Seasonal, diurnal and storm-scale hydrochemical variations of typical epikarst springs in subtropical karst areas of SW China: Soil CO2 and dilution effects

SummaryTwo-year continuous pH, conductivity, temperature and water stage of the two typical epikarst springs, Nongla spring and Maolan spring (about 200 km apart) in subtropical karst areas of SW China were presented. Our primary study objective was to understand how karst systems respond hydrochemically to recharge at different time scales, and what the biogeochemical processes and controlling factors in the SW China epikarst environment are. A thermodynamic model was used to link the continuous data to monthly water quality data allowing the calculation of CO2 partial pressures and calcite/dolomite saturation levels on a continuous basis.
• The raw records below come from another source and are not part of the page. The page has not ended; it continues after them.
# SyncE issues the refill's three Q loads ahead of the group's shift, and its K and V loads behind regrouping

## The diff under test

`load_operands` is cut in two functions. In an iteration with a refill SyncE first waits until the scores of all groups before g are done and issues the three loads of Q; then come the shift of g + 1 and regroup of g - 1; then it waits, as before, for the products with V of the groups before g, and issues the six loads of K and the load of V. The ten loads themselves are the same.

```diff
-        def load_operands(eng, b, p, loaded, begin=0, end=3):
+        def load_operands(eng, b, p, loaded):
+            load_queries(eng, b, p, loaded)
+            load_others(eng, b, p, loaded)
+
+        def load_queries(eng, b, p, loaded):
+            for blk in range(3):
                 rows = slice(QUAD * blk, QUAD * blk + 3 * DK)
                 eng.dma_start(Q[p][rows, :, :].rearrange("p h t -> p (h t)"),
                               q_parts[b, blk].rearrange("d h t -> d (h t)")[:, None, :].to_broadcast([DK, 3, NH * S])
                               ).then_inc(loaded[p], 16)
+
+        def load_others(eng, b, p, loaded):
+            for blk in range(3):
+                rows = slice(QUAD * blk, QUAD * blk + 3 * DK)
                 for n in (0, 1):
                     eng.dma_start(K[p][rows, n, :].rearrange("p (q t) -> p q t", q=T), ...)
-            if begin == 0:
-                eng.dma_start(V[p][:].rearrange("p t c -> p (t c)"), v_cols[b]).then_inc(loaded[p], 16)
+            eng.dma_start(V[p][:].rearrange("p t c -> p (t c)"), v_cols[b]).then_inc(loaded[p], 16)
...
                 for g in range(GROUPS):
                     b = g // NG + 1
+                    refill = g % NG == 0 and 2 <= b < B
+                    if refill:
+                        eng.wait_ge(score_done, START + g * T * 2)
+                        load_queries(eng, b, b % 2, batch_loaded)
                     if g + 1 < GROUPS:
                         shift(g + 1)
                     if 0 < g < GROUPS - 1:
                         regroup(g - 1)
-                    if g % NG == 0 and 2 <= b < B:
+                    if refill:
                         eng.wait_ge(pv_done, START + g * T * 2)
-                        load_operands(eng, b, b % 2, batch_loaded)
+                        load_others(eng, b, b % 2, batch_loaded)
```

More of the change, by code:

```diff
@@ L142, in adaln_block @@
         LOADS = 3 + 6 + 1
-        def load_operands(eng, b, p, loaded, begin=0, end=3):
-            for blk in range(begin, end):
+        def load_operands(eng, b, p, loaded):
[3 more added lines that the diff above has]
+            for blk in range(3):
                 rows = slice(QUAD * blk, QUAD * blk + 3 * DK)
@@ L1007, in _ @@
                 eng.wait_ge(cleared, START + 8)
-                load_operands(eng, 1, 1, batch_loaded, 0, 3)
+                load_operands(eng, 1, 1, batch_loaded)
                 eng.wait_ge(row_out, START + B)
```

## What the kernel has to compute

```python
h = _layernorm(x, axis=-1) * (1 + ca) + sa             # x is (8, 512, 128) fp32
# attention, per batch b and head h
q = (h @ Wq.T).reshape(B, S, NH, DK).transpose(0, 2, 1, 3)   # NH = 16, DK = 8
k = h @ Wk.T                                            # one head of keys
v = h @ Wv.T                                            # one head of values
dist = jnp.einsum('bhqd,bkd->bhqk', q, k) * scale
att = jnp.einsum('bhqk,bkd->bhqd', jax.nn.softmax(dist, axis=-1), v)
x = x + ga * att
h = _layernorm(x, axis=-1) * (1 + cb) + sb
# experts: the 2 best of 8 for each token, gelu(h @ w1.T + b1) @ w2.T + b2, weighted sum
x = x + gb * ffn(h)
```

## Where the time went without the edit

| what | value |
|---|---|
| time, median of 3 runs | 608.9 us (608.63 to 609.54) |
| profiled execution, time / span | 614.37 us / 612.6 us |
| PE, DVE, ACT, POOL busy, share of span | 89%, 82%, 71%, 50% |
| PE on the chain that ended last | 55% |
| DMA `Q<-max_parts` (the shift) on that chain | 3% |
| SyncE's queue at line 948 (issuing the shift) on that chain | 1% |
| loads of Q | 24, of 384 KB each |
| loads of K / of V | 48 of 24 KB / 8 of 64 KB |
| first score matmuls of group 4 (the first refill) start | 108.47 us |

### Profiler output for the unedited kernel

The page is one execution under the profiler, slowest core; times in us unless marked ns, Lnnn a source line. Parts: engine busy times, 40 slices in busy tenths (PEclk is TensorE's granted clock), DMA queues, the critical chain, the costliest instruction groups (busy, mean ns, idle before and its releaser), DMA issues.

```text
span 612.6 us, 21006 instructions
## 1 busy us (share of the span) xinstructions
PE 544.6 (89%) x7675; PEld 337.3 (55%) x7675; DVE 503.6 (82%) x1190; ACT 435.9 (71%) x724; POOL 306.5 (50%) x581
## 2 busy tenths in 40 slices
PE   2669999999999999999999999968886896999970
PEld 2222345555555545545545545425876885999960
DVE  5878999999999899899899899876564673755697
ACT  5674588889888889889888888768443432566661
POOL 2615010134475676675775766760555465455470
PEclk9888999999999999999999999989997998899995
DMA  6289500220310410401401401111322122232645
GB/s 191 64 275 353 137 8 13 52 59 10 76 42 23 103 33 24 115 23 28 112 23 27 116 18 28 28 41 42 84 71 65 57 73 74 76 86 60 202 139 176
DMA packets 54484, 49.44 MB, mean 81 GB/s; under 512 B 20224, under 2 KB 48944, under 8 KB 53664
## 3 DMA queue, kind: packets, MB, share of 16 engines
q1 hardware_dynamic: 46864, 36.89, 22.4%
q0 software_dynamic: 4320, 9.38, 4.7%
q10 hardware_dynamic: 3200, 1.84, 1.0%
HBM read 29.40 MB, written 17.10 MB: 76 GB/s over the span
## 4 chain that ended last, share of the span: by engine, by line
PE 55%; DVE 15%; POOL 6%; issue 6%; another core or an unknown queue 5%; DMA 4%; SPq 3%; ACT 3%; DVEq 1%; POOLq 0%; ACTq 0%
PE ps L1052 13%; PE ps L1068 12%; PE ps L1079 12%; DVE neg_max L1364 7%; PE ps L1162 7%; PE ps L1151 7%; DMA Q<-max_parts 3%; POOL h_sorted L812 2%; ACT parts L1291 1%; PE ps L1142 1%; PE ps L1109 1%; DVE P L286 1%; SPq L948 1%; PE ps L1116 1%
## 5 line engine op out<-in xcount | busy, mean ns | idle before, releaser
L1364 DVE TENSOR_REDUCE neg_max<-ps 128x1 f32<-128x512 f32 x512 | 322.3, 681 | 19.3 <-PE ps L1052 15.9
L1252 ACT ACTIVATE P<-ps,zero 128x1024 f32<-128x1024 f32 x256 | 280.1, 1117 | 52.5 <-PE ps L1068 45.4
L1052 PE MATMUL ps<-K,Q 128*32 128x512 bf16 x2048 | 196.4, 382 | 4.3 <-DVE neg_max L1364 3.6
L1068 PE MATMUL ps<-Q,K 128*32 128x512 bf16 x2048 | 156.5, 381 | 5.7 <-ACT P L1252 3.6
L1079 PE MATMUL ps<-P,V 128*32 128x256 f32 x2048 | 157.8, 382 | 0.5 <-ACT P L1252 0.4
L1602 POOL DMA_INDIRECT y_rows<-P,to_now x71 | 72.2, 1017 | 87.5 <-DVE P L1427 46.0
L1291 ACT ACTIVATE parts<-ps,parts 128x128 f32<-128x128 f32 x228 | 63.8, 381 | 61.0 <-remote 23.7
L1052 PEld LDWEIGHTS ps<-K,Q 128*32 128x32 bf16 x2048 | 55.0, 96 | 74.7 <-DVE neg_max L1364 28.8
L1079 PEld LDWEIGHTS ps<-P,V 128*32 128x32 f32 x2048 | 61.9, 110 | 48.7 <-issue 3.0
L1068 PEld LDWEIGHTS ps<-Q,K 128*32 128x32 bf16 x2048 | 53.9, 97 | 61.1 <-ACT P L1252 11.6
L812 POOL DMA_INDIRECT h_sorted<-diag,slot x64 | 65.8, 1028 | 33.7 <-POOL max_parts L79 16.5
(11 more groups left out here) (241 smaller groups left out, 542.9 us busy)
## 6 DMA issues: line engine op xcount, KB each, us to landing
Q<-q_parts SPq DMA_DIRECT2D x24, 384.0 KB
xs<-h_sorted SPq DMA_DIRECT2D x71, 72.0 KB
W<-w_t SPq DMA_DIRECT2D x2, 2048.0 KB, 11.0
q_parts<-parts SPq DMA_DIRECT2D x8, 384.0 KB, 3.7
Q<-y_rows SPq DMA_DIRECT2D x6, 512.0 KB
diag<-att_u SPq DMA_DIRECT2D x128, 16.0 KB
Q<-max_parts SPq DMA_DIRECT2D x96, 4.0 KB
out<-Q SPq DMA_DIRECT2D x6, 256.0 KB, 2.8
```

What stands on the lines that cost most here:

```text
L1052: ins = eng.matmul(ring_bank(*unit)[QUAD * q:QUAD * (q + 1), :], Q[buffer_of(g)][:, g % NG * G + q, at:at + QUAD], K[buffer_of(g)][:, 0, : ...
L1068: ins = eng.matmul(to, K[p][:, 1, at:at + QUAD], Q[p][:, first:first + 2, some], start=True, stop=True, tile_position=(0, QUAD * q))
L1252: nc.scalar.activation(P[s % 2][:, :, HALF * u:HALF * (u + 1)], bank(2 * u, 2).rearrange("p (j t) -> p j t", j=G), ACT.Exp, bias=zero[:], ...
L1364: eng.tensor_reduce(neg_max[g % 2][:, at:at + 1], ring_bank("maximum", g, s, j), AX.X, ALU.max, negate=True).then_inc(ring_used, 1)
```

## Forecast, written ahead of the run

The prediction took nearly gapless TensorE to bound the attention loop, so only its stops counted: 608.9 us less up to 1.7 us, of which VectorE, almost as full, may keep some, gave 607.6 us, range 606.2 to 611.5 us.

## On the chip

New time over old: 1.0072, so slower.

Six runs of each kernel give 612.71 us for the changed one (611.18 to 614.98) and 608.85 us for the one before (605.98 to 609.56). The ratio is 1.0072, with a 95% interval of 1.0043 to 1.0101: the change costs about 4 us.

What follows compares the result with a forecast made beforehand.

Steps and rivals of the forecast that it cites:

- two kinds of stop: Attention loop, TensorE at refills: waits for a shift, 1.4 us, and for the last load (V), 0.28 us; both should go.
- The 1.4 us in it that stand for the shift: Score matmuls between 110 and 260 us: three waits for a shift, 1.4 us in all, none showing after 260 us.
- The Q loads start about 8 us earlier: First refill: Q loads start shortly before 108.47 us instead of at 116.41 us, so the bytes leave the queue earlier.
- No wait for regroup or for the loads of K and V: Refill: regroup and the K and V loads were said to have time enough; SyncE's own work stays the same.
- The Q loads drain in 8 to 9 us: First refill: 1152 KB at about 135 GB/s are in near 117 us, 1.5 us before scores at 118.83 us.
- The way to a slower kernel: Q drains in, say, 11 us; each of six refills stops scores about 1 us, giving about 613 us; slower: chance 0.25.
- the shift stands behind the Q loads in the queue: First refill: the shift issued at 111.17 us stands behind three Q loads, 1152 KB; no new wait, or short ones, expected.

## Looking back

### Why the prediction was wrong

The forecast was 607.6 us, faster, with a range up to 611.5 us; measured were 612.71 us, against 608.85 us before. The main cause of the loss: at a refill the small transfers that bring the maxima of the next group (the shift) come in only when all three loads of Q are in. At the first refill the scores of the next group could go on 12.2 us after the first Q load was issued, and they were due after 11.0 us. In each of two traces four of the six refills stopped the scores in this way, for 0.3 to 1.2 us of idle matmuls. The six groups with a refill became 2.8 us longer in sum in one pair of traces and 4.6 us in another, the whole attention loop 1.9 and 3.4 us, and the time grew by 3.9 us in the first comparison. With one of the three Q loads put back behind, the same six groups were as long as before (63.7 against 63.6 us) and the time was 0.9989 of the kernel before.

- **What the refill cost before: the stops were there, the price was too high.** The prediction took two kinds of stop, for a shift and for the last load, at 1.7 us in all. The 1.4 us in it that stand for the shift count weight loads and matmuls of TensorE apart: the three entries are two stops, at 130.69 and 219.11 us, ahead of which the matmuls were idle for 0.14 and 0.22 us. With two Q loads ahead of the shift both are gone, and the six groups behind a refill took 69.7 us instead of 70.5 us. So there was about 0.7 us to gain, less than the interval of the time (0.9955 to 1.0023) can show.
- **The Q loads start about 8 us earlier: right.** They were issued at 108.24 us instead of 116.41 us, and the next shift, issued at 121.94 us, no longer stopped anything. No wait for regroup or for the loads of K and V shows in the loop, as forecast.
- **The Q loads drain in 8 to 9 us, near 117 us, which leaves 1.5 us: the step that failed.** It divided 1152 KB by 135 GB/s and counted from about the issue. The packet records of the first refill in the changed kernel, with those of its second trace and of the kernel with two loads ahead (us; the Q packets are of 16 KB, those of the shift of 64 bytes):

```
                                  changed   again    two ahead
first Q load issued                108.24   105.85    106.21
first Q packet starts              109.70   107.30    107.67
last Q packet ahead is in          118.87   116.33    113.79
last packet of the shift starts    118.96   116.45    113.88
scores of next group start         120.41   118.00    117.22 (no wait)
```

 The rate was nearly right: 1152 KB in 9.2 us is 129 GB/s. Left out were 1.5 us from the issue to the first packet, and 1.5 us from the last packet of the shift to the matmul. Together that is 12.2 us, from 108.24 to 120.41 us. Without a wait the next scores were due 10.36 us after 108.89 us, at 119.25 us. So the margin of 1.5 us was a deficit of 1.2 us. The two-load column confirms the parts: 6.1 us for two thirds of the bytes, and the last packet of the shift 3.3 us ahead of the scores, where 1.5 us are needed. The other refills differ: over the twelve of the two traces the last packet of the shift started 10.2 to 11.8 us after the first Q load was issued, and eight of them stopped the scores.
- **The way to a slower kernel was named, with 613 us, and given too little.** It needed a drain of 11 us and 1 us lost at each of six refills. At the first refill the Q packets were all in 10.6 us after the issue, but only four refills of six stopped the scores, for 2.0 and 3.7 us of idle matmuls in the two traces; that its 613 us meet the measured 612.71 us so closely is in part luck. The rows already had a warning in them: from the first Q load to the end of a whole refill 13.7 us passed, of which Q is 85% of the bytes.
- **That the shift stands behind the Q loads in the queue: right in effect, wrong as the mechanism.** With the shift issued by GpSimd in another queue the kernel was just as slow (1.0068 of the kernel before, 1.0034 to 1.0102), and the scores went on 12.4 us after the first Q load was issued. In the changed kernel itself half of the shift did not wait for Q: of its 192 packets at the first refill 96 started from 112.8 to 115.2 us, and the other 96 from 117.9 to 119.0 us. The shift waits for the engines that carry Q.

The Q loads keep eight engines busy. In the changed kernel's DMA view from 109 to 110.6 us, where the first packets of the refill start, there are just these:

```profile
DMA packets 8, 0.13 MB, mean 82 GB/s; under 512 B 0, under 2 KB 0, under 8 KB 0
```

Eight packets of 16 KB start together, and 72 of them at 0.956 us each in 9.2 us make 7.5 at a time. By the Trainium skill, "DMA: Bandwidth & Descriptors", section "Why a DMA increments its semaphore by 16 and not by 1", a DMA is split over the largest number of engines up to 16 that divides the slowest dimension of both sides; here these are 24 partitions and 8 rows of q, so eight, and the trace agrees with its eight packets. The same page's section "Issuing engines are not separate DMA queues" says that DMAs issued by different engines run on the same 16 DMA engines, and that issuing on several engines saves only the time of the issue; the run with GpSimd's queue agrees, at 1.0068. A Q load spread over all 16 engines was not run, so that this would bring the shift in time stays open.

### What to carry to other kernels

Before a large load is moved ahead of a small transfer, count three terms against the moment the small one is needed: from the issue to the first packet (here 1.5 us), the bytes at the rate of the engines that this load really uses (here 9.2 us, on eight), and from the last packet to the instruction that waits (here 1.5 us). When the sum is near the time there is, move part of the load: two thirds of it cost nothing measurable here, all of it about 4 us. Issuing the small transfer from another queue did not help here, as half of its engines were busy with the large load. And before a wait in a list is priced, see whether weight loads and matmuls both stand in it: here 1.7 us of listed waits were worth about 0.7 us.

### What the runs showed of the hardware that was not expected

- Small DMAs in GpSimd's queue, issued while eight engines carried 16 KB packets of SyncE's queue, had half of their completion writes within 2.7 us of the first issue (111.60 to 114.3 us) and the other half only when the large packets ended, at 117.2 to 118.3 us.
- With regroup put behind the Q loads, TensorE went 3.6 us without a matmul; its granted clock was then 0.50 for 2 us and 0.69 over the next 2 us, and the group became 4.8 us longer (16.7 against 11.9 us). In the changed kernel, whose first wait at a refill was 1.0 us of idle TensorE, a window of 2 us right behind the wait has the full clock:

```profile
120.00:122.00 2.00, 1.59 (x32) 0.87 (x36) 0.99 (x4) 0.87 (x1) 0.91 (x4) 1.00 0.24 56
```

Marked seasonal, diurnal and storm-scale variations were observed for pH, conductivity, CO2 partial pressures and calcite/dolomite saturation indexes of the springs, indicating that both springs are dynamic and variable systems. However, the coefficients of variation of these hydrogeochemical features tends to be in the order of seasonal ⩾ storm-scale > diurnal. The seasonal and diurnal variations of these features (higher conductivity and lower pH in summer and at daytime; lower conductivity and higher pH in winter and at nighttime) tend to co-vary with temperature which influences the production of CO2 in soils, thus being the driving force for the variations (soil CO2 effect). The storm-scale fluctuations occur during the spring-summer rainy days due to the storm-events. Depending on the rainfall intensities, however, there are differences in magnitudes and direction of the variations of these features. At very high rainfall intensity, the dilution effect dominates the variations, characterized by the decrease in both conductivity and calcite/dolomite saturation of the springs, while soil CO2 effect determines the variations at lower rainfall intensity, characterized by increase in CO2 partial pressure and conductivity but decrease in pH and calcite/dolomite saturation. In a word, the hydrodynamic aspects together with hydrobiogeochemical characteristics need to be taken into account to correctly explain the hydrochemical variations of the epikarst springs. Results from the study demonstrate the need to redesign hydrogeochemical sampling strategies for epikarst springs in karst areas with monsoon climate like SW China (i.e., with remarkable seasonal matching fluctuations in temperature, rainfall and vegetation).